2026-06-03 · 12 min read · Analytics GA4 Attribution

GA4 doesn't have an "AI shopping" channel. ChatGPT, Perplexity, and Google AI Mode all pass referrer strings that fall into the generic "Referral" bucket alongside your coupon partners and review sites. Here's how to break them out, measure revenue separately, and know whether fixing your structured data is actually moving the number.

On this page

  1. The attribution gap: why standard analytics misses AI traffic
  2. AI agent referrer signatures (complete reference table)
  3. Crawler traffic vs. customer referrals — the crucial distinction
  4. GA4 custom channel group for AI shopping agents
  5. Shopify Analytics limitations for AI traffic
  6. Server log analysis: parsing AI referral patterns
  7. Building your AI agent revenue dashboard (5 KPIs)
  8. Closing the loop: connecting attribution data back to structured data fixes
  9. Verification checklist

The attribution gap: why standard analytics misses AI traffic

When a shopper asks ChatGPT "find me a running shoe under $120 with wide sizing" and clicks through to your Shopify store, ChatGPT passes a referrer string — just like any other website link. But the string it passes (chatgpt.com) lands in your GA4 Referral channel alongside links from blog posts, affiliate sites, and coupon aggregators. There's no automatic separation.
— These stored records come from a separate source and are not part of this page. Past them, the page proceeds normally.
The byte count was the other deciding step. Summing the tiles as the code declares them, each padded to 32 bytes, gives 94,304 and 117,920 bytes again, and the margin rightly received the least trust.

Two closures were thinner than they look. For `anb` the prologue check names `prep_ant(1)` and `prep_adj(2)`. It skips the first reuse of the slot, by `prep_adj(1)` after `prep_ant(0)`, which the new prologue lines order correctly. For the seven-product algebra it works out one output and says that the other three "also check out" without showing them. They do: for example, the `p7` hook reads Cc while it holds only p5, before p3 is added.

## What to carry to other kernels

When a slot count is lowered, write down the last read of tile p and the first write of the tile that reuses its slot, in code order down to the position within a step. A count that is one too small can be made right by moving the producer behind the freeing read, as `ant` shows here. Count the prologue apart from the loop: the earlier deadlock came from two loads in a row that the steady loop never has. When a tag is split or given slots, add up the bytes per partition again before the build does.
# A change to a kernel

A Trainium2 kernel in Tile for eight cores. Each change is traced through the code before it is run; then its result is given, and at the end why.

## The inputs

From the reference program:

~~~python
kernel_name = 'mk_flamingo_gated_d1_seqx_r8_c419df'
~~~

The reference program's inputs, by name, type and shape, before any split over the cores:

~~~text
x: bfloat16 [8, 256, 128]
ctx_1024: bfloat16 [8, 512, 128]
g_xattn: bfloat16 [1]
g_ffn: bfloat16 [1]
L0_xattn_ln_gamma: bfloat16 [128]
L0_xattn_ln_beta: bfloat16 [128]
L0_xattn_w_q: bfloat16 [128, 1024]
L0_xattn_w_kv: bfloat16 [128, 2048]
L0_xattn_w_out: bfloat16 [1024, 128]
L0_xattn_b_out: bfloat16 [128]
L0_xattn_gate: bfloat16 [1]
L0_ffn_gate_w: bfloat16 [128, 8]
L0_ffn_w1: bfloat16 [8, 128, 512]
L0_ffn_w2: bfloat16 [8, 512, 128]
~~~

The problem compounds across three dimensions:

+693%
YoY growth in AI-referred retail traffic in the 2025 holiday season (Adobe)
+31%
better conversion rate for AI-referred traffic vs. non-AI (Adobe)
0
out-of-the-box GA4 channels that separate AI shopping referrals from other referrals
Why this matters right now: If your store has AI traffic you can't measure, you also can't tell whether fixing your structured data moved the number. Attribution is the feedback loop that turns catalog hygiene work into a defensible ROI. Without it, every JSON-LD fix is a guess.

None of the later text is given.